▸ **Task input**:
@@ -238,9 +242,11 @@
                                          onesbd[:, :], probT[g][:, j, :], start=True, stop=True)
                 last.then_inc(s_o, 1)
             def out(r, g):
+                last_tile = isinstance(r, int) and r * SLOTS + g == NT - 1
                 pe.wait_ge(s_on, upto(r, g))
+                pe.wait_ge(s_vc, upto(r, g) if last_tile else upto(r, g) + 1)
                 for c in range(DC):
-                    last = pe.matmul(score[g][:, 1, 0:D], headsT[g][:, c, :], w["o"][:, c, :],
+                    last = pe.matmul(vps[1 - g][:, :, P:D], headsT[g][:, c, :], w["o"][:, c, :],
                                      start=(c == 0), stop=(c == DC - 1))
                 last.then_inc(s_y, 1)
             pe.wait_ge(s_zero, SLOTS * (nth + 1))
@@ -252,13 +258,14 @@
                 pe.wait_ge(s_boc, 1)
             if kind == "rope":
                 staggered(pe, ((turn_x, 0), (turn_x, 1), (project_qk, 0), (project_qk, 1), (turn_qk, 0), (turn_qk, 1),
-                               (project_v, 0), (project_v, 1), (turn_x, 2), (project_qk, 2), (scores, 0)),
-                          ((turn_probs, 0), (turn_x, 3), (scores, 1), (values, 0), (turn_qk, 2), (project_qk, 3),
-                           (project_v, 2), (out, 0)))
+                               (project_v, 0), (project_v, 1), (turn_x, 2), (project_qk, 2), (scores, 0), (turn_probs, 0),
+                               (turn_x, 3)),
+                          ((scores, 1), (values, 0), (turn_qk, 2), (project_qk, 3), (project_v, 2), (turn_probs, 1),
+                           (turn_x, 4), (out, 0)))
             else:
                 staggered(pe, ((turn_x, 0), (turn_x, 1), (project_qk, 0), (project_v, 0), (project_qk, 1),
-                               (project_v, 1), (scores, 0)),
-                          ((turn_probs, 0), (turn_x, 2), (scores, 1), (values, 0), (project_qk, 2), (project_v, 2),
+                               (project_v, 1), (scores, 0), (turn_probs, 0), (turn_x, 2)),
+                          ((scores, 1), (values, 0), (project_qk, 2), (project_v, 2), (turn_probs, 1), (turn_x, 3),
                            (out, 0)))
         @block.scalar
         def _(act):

...

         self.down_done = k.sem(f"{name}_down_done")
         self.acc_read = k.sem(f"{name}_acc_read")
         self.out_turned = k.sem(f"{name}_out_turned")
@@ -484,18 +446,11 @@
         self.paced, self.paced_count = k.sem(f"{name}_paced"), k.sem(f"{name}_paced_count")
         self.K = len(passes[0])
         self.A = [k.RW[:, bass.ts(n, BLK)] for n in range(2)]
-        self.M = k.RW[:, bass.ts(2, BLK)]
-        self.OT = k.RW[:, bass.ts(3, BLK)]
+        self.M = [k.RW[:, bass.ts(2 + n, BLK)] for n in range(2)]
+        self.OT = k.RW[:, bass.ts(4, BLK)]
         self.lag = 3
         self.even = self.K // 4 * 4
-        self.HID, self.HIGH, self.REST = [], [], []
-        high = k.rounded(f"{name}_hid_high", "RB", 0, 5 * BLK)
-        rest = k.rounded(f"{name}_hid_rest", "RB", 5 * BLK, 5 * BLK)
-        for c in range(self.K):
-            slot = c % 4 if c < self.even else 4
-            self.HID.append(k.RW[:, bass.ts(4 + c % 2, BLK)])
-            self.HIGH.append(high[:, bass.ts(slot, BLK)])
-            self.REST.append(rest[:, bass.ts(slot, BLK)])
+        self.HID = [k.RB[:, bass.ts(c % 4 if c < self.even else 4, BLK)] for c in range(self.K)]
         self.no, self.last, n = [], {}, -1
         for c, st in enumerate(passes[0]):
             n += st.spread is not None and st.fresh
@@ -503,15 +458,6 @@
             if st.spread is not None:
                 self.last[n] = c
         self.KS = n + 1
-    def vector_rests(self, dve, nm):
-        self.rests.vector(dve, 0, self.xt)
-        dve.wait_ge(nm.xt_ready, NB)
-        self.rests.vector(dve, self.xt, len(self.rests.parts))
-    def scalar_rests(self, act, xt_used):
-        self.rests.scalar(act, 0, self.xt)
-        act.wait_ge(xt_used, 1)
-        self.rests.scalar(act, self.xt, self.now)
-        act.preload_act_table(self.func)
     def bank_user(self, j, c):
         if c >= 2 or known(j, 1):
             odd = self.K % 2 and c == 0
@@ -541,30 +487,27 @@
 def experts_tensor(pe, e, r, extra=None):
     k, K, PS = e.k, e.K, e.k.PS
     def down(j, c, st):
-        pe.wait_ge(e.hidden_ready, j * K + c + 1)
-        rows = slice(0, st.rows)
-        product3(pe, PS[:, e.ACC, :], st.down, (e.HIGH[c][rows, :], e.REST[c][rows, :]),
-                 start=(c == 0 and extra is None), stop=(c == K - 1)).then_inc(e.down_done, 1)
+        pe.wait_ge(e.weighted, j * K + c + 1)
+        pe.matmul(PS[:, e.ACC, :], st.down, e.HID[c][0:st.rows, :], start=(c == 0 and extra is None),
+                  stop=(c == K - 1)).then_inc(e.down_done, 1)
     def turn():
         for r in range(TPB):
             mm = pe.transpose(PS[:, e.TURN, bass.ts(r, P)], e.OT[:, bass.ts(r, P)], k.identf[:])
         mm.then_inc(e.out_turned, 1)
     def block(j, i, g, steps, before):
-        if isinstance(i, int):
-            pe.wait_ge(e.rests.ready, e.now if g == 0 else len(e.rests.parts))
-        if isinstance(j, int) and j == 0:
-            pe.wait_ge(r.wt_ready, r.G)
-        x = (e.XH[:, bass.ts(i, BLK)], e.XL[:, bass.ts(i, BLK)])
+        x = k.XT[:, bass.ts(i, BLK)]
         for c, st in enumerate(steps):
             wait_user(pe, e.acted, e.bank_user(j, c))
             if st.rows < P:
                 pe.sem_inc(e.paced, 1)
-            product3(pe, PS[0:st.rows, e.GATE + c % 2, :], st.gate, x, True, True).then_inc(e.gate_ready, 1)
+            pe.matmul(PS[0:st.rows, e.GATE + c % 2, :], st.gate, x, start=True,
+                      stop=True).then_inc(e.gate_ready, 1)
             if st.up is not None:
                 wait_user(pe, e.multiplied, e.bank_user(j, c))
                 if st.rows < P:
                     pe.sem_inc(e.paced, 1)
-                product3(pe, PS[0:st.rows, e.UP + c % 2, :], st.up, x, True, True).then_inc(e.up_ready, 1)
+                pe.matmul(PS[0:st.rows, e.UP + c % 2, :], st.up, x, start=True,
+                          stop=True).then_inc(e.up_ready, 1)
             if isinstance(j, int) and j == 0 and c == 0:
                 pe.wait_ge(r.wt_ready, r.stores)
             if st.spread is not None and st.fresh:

▸ **What you have to do**: Begin at the line that has "-238,9 +242,11 @@" in the entries above; stop after the line that has "SLOTS + g == NT - 1". Transcribe exactly those lines and no others.

▸ **Result for this exercise**:
@@ -238,9 +242,11 @@
                                          onesbd[:, :], probT[g][:, j, :], start=True, stop=True)
                 last.then_inc(s_o, 1)
             def out(r, g):
+                last_tile = isinstance(r, int) and r * SLOTS + g == NT - 1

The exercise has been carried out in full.